## EXTRACTED RECORDS
┌──

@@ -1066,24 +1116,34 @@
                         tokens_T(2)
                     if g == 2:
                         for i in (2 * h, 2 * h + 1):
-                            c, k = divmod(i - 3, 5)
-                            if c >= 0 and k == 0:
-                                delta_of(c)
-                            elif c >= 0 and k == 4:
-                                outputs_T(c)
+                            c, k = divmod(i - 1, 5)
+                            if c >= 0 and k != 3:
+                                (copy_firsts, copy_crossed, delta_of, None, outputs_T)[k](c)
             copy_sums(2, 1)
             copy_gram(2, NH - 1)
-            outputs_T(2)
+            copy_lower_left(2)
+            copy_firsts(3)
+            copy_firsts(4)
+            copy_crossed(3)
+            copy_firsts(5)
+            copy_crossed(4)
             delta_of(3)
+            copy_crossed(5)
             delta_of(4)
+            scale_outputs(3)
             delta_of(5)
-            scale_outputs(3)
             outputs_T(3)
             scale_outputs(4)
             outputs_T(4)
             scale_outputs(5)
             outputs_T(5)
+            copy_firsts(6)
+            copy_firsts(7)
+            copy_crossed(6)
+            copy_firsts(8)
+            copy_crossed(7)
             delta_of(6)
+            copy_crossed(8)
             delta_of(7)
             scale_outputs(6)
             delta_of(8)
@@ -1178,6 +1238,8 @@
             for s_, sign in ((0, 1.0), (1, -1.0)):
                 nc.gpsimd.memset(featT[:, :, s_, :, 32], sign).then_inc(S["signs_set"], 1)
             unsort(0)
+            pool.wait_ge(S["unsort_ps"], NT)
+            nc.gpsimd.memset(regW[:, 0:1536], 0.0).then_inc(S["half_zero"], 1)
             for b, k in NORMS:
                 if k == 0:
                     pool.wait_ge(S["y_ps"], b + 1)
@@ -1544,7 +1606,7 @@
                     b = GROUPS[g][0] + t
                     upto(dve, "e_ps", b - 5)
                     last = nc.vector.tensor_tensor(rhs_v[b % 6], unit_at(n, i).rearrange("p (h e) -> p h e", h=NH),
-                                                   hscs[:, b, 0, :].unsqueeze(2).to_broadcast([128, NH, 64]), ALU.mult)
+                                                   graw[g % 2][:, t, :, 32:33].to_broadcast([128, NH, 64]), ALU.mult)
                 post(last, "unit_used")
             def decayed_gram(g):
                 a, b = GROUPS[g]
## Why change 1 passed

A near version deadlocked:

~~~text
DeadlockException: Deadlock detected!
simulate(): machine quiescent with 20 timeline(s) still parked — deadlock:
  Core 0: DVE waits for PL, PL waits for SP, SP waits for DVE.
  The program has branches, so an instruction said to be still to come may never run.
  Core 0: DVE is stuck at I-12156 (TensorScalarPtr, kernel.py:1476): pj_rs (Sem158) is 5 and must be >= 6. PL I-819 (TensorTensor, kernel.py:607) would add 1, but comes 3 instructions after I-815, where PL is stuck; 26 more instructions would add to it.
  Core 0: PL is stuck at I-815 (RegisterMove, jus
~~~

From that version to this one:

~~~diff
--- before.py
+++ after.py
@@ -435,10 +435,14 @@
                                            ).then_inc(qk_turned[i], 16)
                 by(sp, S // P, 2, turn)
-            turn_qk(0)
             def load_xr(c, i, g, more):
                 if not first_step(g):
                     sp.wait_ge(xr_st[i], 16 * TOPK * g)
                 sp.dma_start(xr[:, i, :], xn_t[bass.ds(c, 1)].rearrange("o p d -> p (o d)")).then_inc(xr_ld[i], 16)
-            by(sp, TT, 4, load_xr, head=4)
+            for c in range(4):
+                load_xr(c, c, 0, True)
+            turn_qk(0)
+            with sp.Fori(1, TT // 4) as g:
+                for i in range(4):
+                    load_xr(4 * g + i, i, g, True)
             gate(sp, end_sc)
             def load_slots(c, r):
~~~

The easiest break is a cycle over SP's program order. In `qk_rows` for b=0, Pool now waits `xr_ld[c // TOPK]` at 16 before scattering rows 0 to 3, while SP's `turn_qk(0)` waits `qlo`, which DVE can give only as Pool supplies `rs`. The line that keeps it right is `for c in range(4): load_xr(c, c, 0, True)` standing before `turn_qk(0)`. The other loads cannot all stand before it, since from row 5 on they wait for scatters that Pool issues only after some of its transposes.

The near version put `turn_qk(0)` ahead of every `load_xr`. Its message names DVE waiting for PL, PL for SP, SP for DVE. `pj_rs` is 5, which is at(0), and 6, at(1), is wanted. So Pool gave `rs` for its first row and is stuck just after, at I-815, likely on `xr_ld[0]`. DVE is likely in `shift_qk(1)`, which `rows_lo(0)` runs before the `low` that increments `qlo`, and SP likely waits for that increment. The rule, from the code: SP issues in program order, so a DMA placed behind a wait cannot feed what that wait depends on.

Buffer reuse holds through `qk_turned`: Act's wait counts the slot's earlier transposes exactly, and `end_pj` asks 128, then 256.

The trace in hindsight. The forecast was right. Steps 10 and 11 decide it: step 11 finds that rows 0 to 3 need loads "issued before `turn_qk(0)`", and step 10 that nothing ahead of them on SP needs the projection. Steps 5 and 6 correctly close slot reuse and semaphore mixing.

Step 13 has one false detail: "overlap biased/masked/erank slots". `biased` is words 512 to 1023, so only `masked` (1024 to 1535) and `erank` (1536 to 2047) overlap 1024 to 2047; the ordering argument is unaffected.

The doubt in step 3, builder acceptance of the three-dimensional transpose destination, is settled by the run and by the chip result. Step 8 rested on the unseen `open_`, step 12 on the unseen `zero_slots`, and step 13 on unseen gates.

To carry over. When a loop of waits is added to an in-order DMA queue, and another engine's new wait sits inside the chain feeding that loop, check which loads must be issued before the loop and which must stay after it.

└──

## TASK REQUIREMENTS
Exactly as written, restate every line of the listing above.

## EXERCISE SOLUTION
@@ -1066,24 +1116,34 @@
                         tokens_T(2)
                     if g == 2:
                         for i in (2 * h, 2 * h + 1):
-                            c, k = divmod(i - 3, 5)
-                            if c >= 0 and k == 0:
-                                delta_of(c)
-                            elif c >= 0 and k == 4:
-                                outputs_T(c)
+                            c, k = divmod(i - 1, 5)
+                            if c >= 0 and k != 3:
+                                (copy_firsts, copy_crossed, delta_of, None, outputs_T)[k](c)
             copy_sums(2, 1)
             copy_gram(2, NH - 1)
-            outputs_T(2)
+            copy_lower_left(2)
+            copy_firsts(3)
+            copy_firsts(4)
+            copy_crossed(3)
+            copy_firsts(5)
+            copy_crossed(4)
             delta_of(3)
+            copy_crossed(5)
             delta_of(4)
+            scale_outputs(3)
             delta_of(5)
-            scale_outputs(3)
             outputs_T(3)
             scale_outputs(4)
             outputs_T(4)
             scale_outputs(5)
             outputs_T(5)
+            copy_firsts(6)
+            copy_firsts(7)
+            copy_crossed(6)
+            copy_firsts(8)
+            copy_crossed(7)
             delta_of(6)
+            copy_crossed(8)
             delta_of(7)
             scale_outputs(6)
             delta_of(8)
@@ -1178,6 +1238,8 @@
             for s_, sign in ((0, 1.0), (1, -1.0)):
                 nc.gpsimd.memset(featT[:, :, s_, :, 32], sign).then_inc(S["signs_set"], 1)
             unsort(0)
+            pool.wait_ge(S["unsort_ps"], NT)
+            nc.gpsimd.memset(regW[:, 0:1536], 0.0).then_inc(S["half_zero"], 1)
             for b, k in NORMS:
                 if k == 0:
                     pool.wait_ge(S["y_ps"], b + 1)
@@ -1544,7 +1606,7 @@
                     b = GROUPS[g][0] + t
                     upto(dve, "e_ps", b - 5)
                     last = nc.vector.tensor_tensor(rhs_v[b % 6], unit_at(n, i).rearrange("p (h e) -> p h e", h=NH),
-                                                   hscs[:, b, 0, :].unsqueeze(2).to_broadcast([128, NH, 64]), ALU.mult)
+                                                   graw[g % 2][:, t, :, 32:33].to_broadcast([128, NH, 64]), ALU.mult)
                 post(last, "unit_used")
             def decayed_gram(g):
                 a, b = GROUPS[g]
## Why change 1 passed

A near version deadlocked:

~~~text
DeadlockException: Deadlock detected!
simulate(): machine quiescent with 20 timeline(s) still parked — deadlock:
  Core 0: DVE waits for PL, PL waits for SP, SP waits for DVE.
  The program has branches, so an instruction said to be still to come may never run.
  Core 0: DVE is stuck at I-12156 (TensorScalarPtr, kernel.py:1476): pj_rs (Sem158) is 5 and must be >= 6. PL I-819 (TensorTensor, kernel.py:607) would add 1, but comes 3 instructions after I-815, where PL is stuck; 26 more instructions would add to it.
  Core 0: PL is stuck at I-815 (RegisterMove, jus
~~~

From that version to this one:

~~~diff
--- before.py
+++ after.py
@@ -435,10 +435,14 @@
                                            ).then_inc(qk_turned[i], 16)
                 by(sp, S // P, 2, turn)
-            turn_qk(0)
             def load_xr(c, i, g, more):
                 if not first_step(g):
                     sp.wait_ge(xr_st[i], 16 * TOPK * g)
                 sp.dma_start(xr[:, i, :], xn_t[bass.ds(c, 1)].rearrange("o p d -> p (o d)")).then_inc(xr_ld[i], 16)
-            by(sp, TT, 4, load_xr, head=4)
+            for c in range(4):
+                load_xr(c, c, 0, True)
+            turn_qk(0)
+            with sp.Fori(1, TT // 4) as g:
+                for i in range(4):
+                    load_xr(4 * g + i, i, g, True)
             gate(sp, end_sc)
             def load_slots(c, r):
~~~

The easiest break is a cycle over SP's program order. In `qk_rows` for b=0, Pool now waits `xr_ld[c // TOPK]` at 16 before scattering rows 0 to 3, while SP's `turn_qk(0)` waits `qlo`, which DVE can give only as Pool supplies `rs`. The line that keeps it right is `for c in range(4): load_xr(c, c, 0, True)` standing before `turn_qk(0)`. The other loads cannot all stand before it, since from row 5 on they wait for scatters that Pool issues only after some of its transposes.

The near version put `turn_qk(0)` ahead of every `load_xr`. Its message names DVE waiting for PL, PL for SP, SP for DVE. `pj_rs` is 5, which is at(0), and 6, at(1), is wanted. So Pool gave `rs` for its first row and is stuck just after, at I-815, likely on `xr_ld[0]`. DVE is likely in `shift_qk(1)`, which `rows_lo(0)` runs before the `low` that increments `qlo`, and SP likely waits for that increment. The rule, from the code: SP issues in program order, so a DMA placed behind a wait cannot feed what that wait depends on.

Buffer reuse holds through `qk_turned`: Act's wait counts the slot's earlier transposes exactly, and `end_pj` asks 128, then 256.

The trace in hindsight. The forecast was right. Steps 10 and 11 decide it: step 11 finds that rows 0 to 3 need loads "issued before `turn_qk(0)`", and step 10 that nothing ahead of them on SP needs the projection. Steps 5 and 6 correctly close slot reuse and semaphore mixing.

Step 13 has one false detail: "overlap biased/masked/erank slots". `biased` is words 512 to 1023, so only `masked` (1024 to 1535) and `erank` (1536 to 2047) overlap 1024 to 2047; the ordering argument is unaffected.

The doubt in step 3, builder acceptance of the three-dimensional transpose destination, is settled by the run and by the chip result. Step 8 rested on the unseen `open_`, step 12 on the unseen `zero_slots`, and step 13 on unseen gates.

To carry over. When a loop of waits is added to an in-order DMA queue, and another engine's new wait sits inside the chain feeding that loop, check which loads must be issued before the loop and which must stay after it.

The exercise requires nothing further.